Where the research is heading
Integrative oncology researchers are studying LDN and several other repurposed medications. The early evidence shows pain relief in refractory cancer pain. The proposed mechanisms – reducing neuroinflammation through TLR4 and raising natural opioid levels – are biologically plausible and researchers are studying them. For breast cancer patients dealing with therapy-related joint pain or pain that standard treatments did not relieve, LDN might help. Consider discussing it with an integrative oncologist or palliative care clinician.
The field continues to develop. Readers who want to follow new LDN and integrative oncology research as researchers publish it can browse The Blog for updates on targeted therapies and evidence-based integrative approaches to cancer care.
If you are on prescription medication, pregnant, or breastfeeding, speak with your clinician before adding any compounded or off-label agent to your regimen. This article is for general information and does not replace medical advice. Always consult your oncologist or care team about your specific situation.
Frequently Asked Questions
What is the typical starting dose of LDN for cancer pain?
Most published studies and case reports start LDN at 1.5 mg taken once at bedtime. The dose is increased gradually over several weeks. The most commonly used maintenance dose in cancer pain research was 3.0 mg daily, and the highest dose studied was 4.5 mg per day. These low doses are not available in commercially manufactured tablets and must be prepared by a compounding pharmacy.
Can I use LDN if I am already taking opioid pain medication?
No. Naltrexone blocks opioid receptors even at low doses. Taking LDN alongside an opioid pain medicine such as oxycodone, morphine, or fentanyl can trigger a sudden withdrawal reaction that causes a sharp increase in pain, sweating, nausea, and agitation. LDN and opioid pain medicines must not be used at the same time without explicit medical supervision and a clear safety protocol in place.
Is LDN safe to take with tamoxifen or aromatase inhibitors?
No established direct drug interaction between LDN and tamoxifen or aromatase inhibitors has been identified in published research. Tamoxifen is processed through an enzyme called CYP2D6, and LDN is cleared through a different metabolic route. However, this specific combination has not been studied in adequately powered clinical trials. Anyone considering adding LDN to a hormonal therapy regimen should be closely monitored by their prescribing clinician.
Does LDN have proven anti-cancer effects in breast cancer?
The evidence is too limited to draw firm conclusions. One small uncontrolled trial in 8 people with ER-positive breast cancer found no effect on disease progression. Preclinical laboratory studies suggest LDN may slow tumor cell growth through the opioid growth factor receptor pathway, but these results have not been replicated in large human trials. LDN should not be used as a replacement for proven breast cancer treatments.
What side effects has LDN caused in cancer studies?

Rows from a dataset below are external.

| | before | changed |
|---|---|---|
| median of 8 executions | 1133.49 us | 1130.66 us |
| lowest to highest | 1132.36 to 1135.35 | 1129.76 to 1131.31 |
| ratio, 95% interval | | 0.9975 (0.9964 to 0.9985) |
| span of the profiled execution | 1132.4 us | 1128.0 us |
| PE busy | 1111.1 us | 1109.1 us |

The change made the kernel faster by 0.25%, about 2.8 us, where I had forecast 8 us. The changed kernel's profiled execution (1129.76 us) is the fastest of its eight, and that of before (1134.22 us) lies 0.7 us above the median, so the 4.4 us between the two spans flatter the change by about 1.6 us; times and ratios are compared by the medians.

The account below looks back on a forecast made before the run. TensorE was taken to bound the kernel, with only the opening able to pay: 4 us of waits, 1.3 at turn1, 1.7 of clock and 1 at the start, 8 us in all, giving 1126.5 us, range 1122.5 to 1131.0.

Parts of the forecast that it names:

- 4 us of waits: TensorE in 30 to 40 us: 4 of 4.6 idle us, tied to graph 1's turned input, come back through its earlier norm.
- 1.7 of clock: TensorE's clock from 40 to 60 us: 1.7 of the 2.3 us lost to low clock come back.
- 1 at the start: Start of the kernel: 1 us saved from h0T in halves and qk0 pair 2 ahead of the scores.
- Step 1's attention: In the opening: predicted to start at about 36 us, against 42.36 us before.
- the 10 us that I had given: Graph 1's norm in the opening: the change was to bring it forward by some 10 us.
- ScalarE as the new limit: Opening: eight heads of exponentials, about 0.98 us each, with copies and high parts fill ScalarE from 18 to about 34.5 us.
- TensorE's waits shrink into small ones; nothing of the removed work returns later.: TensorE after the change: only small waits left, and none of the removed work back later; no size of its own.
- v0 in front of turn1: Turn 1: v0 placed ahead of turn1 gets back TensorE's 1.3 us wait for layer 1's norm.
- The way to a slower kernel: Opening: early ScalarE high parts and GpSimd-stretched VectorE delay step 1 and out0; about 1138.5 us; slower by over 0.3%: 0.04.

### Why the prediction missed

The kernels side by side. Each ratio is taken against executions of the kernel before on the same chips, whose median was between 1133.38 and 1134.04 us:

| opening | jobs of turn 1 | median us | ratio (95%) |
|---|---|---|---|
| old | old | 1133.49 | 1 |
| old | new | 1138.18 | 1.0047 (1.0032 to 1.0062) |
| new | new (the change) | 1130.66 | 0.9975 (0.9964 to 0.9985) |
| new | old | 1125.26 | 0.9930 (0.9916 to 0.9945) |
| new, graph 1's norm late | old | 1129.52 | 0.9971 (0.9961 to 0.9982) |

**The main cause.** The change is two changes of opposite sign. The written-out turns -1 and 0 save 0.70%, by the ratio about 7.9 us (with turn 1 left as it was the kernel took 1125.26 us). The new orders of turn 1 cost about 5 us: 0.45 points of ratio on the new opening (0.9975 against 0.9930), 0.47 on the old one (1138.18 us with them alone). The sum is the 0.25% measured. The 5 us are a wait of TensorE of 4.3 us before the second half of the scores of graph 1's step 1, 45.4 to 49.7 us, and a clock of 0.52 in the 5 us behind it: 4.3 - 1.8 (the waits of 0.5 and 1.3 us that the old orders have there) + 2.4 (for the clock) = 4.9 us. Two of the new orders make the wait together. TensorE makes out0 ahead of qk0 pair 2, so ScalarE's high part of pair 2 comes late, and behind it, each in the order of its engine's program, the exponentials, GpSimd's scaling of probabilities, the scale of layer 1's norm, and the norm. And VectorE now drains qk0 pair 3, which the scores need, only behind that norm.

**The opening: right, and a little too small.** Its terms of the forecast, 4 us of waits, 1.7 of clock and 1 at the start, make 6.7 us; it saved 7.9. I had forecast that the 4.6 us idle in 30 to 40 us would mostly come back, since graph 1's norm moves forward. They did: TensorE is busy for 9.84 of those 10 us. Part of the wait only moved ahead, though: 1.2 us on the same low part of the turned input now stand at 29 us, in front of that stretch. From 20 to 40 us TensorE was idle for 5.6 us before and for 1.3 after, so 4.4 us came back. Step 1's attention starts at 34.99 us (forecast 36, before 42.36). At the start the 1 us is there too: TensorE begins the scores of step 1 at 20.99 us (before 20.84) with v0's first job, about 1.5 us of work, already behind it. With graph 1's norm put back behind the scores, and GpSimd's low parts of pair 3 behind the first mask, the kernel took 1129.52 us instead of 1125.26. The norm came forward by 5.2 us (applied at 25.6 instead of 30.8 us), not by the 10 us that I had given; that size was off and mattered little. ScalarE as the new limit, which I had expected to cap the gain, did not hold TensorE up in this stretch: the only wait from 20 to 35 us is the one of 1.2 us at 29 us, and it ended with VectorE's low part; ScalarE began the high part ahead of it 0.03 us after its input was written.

A 2025 case series of patients with refractory cancer pain reported that LDN was well-tolerated with a low rate of adverse events. A randomized trial in 110 glioma patients found no meaningful difference in adverse events between LDN and placebo over 16 weeks. The most commonly reported side effect in broader LDN research is vivid dreaming or mild sleep disruption, which often improves when the starting dose is kept low or the dose is taken a few hours before bedtime rather than at the time of sleep.